Type ".help" for more information.
> PEG = require("pegjs")
{
  VERSION: '0.10.0',
  GrammarError: [Function: GrammarError],
  parser: {
    SyntaxError: [Function: peg$SyntaxError] { buildMessage: [Function] },
    parse: [Function: peg$parse]
  },
  compiler: {
    visitor: { build: [Function: build] },
    passes: { check: [Object], transform: [Object], generate: [Object] },
    compile: [Function: compile]
  },
  generate: [Function: generate]
}
> parser = PEG.generate("start = ('a' / 'b')+")
{
  SyntaxError: [Function: peg$SyntaxError] { buildMessage: [Function] },
  parse: [Function: peg$parse]
}

On the top level, the grammar consists of rules (in our example, there is only one). Each rule has

  • a name (e.g. start) that identifies the rule, and
  • a parsing expression (e.g. ('a' / 'b')+) that defines a pattern to match against the input text and

An expression matching a literal string produces a JavaScript string containing matched text ('a' matches a).

In PEG.js an expression like \(expression_1 / expression_2 / ... / expression_n\) tries to match the first expression, if it does not succeed, try the second one, etc. Return the match result of the first successfully matched expression. If no expression matches, the match fails.

Also an expression like expression + matches one or more repetitions of the expression and return their match results in an array. The matching is greedy, i.e. the parser tries to match the expression as many times as possible. Unlike in regular expressions, there is no backtracking.

Since an expression matching repeated occurrence of some subexpression produces a JavaScript array with all the matches, the expression ('a' / 'b')+ matches abb and has as match result the array ['a', 'b', 'b'].

Using the generated parser is simple — just call its parse method and pass an input string as a parameter.

> parser.parse("abba")
[ 'a', 'b', 'b', 'a' ]

The method will return

  • a parse result (the exact value depends on the grammar used to build the parser) or

  • throw an exception if the input is invalid.

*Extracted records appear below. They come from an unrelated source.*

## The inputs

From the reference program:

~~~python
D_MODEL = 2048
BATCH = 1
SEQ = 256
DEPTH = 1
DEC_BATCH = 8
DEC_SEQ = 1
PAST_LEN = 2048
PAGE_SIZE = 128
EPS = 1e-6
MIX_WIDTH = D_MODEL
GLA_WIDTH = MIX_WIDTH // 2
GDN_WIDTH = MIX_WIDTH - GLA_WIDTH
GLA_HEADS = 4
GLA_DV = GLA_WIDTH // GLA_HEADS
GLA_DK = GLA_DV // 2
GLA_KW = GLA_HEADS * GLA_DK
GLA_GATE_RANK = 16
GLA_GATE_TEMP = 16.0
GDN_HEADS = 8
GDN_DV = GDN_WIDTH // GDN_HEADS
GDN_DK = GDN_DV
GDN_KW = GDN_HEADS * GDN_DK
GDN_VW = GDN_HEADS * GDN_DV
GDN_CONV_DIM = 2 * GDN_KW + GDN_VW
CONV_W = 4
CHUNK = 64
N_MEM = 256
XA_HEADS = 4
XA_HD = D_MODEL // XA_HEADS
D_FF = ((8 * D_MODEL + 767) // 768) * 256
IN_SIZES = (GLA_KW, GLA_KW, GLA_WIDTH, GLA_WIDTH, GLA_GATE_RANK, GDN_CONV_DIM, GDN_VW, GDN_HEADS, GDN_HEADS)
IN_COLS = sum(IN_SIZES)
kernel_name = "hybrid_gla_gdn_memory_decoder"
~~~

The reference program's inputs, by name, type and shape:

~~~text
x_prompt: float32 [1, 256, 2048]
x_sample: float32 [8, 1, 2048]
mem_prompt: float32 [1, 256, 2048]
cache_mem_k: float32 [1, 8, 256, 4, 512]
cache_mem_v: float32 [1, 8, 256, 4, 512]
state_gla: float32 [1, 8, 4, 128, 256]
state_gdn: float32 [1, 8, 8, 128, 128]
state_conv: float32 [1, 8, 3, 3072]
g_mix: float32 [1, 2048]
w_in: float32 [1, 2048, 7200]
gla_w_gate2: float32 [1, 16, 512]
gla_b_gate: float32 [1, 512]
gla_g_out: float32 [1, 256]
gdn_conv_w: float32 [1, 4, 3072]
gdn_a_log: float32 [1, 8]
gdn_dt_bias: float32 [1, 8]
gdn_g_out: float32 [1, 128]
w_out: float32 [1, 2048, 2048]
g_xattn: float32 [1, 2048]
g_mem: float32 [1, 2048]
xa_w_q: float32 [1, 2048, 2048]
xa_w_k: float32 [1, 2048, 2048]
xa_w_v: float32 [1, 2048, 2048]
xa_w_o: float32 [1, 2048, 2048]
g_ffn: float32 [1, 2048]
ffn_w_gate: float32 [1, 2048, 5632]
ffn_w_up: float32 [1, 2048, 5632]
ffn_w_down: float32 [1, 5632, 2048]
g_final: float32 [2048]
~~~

    The exception will contain location, expected, found and message properties with more details about the error.

If an expression successfully matches a part of the text when running the generated parser, it produces a match result, which is a JavaScript value. For example:

The match results propagate through the rules when the rule names are used in expressions, up to the start rule. The generated parser returns start rule’s match result when parsing is successful.

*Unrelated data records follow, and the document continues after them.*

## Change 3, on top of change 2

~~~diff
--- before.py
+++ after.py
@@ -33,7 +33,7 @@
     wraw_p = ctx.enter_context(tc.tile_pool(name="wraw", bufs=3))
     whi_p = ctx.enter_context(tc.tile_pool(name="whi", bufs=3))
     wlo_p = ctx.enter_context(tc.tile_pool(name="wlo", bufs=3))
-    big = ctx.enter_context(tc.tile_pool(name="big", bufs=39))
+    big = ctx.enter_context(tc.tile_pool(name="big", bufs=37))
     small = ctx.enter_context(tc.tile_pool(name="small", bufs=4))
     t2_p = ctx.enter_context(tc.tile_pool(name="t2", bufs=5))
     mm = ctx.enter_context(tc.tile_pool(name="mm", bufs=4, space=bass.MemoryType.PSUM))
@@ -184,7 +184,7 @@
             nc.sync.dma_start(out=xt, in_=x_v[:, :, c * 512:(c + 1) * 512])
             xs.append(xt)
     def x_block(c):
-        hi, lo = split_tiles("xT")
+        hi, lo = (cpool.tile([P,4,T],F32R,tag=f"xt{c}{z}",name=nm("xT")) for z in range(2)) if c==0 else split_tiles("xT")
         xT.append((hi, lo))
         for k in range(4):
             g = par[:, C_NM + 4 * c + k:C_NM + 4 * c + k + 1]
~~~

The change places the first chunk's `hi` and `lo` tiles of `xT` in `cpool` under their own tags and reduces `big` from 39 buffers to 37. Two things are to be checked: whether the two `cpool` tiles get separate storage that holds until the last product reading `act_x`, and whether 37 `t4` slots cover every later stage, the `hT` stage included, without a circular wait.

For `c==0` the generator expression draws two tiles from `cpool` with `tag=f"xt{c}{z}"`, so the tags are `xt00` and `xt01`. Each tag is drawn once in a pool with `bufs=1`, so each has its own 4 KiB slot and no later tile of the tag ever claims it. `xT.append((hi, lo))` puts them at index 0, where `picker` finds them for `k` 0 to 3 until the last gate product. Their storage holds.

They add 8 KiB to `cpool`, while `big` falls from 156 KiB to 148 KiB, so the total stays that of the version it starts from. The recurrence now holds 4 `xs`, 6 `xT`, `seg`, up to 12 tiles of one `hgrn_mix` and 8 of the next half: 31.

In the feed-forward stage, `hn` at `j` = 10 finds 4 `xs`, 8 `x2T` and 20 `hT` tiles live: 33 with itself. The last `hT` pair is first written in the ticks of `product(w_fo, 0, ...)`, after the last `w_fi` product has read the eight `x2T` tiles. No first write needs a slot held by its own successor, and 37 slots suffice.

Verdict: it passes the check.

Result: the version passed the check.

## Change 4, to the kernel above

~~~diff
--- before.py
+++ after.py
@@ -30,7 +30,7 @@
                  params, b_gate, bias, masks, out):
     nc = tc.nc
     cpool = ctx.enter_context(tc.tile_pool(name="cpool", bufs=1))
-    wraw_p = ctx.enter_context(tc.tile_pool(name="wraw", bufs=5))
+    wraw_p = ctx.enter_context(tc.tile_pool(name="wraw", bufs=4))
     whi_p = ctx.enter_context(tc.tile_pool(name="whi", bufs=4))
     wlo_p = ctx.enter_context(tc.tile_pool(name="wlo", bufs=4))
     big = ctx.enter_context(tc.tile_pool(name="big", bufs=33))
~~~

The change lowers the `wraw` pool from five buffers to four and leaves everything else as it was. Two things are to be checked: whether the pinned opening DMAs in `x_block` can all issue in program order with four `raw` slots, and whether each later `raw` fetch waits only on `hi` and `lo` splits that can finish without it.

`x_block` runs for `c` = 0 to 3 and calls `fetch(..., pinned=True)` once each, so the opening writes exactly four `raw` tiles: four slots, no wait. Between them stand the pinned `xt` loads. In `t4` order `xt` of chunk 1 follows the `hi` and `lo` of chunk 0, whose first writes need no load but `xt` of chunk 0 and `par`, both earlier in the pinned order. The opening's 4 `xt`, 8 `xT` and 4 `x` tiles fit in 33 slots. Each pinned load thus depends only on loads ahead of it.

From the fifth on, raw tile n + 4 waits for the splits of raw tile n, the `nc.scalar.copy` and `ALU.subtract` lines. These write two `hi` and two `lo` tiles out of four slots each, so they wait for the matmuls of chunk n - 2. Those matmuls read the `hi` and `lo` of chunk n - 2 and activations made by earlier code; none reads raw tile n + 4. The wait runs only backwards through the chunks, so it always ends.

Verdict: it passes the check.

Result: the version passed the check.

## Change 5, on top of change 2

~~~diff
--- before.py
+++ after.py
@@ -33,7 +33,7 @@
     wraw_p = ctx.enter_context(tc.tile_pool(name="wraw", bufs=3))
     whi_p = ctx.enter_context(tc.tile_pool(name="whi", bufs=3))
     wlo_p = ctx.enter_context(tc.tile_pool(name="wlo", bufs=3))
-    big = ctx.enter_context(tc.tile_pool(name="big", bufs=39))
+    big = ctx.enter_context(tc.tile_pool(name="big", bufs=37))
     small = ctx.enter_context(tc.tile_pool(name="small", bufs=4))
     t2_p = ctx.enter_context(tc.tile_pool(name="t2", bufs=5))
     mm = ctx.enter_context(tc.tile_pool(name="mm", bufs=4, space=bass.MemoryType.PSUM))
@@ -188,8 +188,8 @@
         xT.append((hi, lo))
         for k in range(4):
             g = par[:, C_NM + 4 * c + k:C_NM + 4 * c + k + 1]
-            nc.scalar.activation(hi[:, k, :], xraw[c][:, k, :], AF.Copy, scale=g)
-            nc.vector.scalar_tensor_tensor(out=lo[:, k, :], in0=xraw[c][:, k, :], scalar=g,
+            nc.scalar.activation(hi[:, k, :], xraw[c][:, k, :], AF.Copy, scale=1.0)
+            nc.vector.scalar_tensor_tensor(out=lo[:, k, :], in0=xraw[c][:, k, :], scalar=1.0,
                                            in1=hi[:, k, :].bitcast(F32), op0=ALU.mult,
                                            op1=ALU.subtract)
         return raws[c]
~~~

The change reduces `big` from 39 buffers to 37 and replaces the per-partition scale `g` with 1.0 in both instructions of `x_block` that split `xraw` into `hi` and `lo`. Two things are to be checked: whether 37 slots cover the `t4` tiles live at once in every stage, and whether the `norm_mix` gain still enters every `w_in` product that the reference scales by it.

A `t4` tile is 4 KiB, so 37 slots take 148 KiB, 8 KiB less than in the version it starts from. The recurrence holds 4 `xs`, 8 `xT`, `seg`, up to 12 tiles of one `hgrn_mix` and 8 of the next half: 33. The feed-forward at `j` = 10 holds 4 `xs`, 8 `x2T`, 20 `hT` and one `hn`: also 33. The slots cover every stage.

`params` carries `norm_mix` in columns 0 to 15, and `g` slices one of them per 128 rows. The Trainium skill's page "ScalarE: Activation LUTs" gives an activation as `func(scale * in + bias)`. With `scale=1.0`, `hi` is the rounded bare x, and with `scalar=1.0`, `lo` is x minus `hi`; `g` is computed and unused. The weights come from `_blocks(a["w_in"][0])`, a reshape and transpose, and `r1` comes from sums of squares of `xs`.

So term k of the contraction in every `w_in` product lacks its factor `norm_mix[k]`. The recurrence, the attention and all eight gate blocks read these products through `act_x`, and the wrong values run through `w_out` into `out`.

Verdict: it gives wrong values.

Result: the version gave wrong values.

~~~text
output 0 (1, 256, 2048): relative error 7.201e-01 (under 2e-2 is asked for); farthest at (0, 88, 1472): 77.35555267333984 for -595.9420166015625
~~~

That is why in our example:

> parser = PEG.generate("start = ('a' / 'b')+")

The match result for input abba is [ 'a', 'b', 'b', 'a' ]:

> parser.parse("abba")
[ 'a', 'b', 'b', 'a' ]

The OR and Backtracking

PEG parsers don’t backtrack like regexps and other recursive-descent parsers or Prolog do. Rather, when confronted with a choice, a PEG parser will try every option until one succeeds. Once one succeeds, it will commit to it no matter how the rule was invoked.

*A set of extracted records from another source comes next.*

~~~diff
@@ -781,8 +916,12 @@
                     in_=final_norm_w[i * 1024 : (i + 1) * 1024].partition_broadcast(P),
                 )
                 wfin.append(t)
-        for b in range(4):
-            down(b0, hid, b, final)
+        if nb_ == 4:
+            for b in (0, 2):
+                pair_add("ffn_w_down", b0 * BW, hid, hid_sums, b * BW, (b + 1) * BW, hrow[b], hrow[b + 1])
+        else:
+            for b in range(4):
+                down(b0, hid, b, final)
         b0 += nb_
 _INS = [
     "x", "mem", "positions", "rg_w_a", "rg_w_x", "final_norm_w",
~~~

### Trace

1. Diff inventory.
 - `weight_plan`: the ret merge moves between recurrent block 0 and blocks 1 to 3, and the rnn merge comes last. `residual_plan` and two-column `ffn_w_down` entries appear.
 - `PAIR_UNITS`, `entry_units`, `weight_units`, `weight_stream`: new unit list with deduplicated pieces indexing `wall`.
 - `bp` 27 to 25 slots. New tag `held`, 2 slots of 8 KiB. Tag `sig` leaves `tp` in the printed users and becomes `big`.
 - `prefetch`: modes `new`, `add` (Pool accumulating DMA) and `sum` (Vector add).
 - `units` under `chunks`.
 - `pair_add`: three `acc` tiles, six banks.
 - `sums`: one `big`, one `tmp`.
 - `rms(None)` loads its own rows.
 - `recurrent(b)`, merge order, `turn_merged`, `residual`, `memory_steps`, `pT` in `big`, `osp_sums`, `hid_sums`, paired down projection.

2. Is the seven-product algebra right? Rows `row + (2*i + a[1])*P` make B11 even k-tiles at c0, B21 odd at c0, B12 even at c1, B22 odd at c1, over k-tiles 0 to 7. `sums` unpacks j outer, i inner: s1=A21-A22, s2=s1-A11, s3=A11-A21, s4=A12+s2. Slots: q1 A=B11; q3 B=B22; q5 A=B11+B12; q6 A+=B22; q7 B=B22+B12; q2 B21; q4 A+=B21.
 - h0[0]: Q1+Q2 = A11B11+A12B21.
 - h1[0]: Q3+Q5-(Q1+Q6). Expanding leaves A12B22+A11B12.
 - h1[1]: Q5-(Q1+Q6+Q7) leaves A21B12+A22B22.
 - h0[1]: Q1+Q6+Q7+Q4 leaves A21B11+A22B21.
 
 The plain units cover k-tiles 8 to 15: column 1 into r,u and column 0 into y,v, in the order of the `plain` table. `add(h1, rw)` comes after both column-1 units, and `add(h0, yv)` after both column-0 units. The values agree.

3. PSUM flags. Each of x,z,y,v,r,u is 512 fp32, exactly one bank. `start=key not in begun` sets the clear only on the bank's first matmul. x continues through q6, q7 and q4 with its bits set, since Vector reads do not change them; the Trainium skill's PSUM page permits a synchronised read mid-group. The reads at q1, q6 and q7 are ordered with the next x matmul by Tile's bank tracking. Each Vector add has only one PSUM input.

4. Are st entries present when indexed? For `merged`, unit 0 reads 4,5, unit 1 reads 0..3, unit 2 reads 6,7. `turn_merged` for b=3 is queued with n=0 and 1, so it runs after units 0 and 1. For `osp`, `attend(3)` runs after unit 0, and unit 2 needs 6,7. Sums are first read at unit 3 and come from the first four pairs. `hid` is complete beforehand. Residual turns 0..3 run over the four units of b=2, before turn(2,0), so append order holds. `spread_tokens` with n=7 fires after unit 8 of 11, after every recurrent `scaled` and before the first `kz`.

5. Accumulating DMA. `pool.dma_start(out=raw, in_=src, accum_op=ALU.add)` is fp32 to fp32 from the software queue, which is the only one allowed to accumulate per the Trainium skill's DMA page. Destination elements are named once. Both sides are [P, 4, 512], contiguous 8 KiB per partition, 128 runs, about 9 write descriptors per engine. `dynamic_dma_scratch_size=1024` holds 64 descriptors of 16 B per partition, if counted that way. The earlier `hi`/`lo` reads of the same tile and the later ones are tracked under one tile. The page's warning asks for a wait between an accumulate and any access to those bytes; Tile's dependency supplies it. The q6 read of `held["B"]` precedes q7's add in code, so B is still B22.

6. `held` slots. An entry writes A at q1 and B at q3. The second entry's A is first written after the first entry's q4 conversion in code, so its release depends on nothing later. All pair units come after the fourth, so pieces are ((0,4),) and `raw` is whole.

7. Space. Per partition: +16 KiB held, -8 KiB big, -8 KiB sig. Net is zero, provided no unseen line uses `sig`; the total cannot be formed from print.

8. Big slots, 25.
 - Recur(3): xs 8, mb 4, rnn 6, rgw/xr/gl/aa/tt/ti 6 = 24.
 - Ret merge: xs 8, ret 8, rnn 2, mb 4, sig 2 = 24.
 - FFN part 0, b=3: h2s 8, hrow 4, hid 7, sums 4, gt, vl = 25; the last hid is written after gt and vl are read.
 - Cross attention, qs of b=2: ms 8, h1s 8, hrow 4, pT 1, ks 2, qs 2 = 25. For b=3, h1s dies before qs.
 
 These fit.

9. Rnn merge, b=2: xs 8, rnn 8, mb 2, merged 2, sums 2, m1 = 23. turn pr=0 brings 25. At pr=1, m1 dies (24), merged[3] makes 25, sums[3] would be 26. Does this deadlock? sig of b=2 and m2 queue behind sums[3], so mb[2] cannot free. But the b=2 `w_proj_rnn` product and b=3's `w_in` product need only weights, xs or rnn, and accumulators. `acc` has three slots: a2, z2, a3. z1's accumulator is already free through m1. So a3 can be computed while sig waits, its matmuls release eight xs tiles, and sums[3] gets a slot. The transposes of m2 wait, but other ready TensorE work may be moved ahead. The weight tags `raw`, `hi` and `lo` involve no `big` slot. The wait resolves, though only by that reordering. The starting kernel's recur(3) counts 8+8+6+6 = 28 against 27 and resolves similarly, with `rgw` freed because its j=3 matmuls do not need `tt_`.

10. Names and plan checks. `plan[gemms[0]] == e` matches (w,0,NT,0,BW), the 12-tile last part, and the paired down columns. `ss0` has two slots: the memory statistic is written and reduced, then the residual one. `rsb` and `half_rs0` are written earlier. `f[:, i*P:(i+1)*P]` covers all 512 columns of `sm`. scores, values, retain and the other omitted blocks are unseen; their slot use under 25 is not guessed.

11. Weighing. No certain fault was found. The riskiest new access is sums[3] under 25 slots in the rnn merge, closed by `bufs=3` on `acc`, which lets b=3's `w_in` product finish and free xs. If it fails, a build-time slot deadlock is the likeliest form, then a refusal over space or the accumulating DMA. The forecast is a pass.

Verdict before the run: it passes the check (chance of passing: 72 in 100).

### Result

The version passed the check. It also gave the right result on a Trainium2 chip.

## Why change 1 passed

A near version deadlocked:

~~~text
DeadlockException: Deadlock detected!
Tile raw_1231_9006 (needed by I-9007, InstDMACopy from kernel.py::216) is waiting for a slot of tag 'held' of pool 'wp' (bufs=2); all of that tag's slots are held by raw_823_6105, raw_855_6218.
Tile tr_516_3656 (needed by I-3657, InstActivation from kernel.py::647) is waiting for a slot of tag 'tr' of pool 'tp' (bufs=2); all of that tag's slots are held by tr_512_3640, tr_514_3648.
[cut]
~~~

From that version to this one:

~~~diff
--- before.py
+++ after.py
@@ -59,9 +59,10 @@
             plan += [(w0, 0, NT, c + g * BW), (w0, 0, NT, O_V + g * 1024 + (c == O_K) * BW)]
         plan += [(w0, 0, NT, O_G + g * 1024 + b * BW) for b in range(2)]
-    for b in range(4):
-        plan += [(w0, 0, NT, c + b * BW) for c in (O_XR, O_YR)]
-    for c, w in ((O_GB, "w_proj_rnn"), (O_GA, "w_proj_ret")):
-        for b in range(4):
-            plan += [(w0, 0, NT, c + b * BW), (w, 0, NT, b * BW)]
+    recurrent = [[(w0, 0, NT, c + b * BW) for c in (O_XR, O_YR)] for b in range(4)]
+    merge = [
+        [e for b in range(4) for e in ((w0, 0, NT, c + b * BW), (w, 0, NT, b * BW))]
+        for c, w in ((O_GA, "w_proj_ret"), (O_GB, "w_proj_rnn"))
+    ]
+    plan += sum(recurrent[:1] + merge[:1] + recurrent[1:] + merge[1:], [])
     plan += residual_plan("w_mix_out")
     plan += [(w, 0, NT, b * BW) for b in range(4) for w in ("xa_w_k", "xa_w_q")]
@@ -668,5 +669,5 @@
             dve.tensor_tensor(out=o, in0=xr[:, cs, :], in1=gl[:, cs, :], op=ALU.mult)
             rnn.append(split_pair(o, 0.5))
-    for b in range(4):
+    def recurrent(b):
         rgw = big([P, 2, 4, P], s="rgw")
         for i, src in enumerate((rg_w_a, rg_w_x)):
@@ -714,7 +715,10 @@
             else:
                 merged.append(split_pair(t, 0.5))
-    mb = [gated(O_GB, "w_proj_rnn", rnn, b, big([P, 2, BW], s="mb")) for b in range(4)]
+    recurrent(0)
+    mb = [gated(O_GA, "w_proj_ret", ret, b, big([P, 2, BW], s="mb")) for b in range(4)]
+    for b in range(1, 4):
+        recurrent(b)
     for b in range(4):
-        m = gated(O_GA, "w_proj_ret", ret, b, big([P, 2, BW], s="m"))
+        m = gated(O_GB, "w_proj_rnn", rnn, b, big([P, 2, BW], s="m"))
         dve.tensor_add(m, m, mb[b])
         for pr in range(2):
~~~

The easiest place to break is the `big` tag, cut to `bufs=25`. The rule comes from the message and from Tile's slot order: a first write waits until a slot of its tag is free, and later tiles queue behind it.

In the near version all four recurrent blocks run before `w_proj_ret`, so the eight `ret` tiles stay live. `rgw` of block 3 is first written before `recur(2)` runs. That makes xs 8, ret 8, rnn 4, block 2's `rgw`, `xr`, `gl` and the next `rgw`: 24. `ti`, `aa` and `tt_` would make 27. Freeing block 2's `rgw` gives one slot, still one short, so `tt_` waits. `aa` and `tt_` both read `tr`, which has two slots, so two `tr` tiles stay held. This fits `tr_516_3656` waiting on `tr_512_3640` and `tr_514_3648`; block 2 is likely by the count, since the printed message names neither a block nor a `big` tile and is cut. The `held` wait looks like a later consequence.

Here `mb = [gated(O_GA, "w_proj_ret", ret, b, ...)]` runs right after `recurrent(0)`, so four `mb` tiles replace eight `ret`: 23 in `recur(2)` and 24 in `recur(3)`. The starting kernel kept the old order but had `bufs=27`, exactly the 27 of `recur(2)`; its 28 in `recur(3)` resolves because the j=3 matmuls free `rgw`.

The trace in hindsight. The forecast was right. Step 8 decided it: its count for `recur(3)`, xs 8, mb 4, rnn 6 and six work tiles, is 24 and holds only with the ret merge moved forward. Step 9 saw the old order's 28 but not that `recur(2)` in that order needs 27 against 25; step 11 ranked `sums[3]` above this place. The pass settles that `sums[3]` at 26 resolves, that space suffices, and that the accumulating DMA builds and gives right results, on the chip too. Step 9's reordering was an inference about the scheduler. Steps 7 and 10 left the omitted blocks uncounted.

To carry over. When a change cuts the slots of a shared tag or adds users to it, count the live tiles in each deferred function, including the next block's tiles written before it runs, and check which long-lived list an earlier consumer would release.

El siguiente ejemplo ilustra el / y el backtracking en los PEGs:

[~/.../pegjs/examples(master)]$ cat backtracking.js
const PEG = require ("pegjs");
const grammar1 = `
start = "test" / "test ;"
`;
let parser = PEG.generate(grammar1);
let input = 'test';
console.log("OK: "+parser.parse(input)); // OK: test
try {
  // This input will not be accepted
  const input = 'test ;';
  console.log(parser.parse(input));
}
catch (e) { // Expected end of input but " " found
  console.log(e.message);
}
const grammar2 = `
start = "test" !" ;" / "test ;"
`;
parser = PEG.generate(grammar2);
input = 'test ;';
console.log("OK: "+parser.parse(input)); // OK: test ;

The expression ! ";" is like a regexp negative lookahead: tries to match ";". If the match does not succeed, just return undefined and does not advance the parser position, otherwise considers the match failed giving opportunity for the next choice "test ;" to work.

PEGs versus Gramáticas

Una gramática y un PEG con las mismas reglas no definen el mismo lenguaje. Véase este ejemplo:

[~/.../pegjs/examples(master)]$ cat grammarvspegjs.js
const PEG = require('pegjs');
const grammar = `
  A =  B 'c'
  B = 'b' / 'b' 'a'
`;
const parser = PEG.generate(grammar);
let r = parser.parse("bc");
console.log("r = " + r);
try {
  r = parser.parse("bac");
  console.log("r = " + r);
} catch(e) { console.log(e.message); }
[~/.../pegjs/examples(master)]$ node grammarvspegjs.js
r = b,c
Expected "c" but "a" found.

Obsérvese que la correspondiente gramática genera el lenguaje:

{ 'bc', 'bac' }

Mientras que el PEG acepta el lenguaje 'bc'.

En efecto, probemos con una herramienta como Jison que permite procesar gramáticas:

[~/.../pegjs/examples(master)]$ cat grammarvspeg.jison
%lex
%%
.                 { return yytext; }
/lex

%%
A:  B 'c'
;
B: 'b' | 'b' 'a'
;

Cuando parseamos la entrada baccon esta gramática obtenemos:

[~/.../pegjs/examples(master)]$ jison grammarvspeg.jison
[~/.../pegjs/examples(master)]$ ls -ltr |tail -n 1
-rw-r--r--   1 casiano  staff   20615 10 may 09:18 grammarvspeg.js
[~/.../pegjs/examples(master)]$ ./use.js grammarvspeg bac
Processing <bac>
true

Options

You can tweak parser behavior by passing a second parameter with an options object to the parse method.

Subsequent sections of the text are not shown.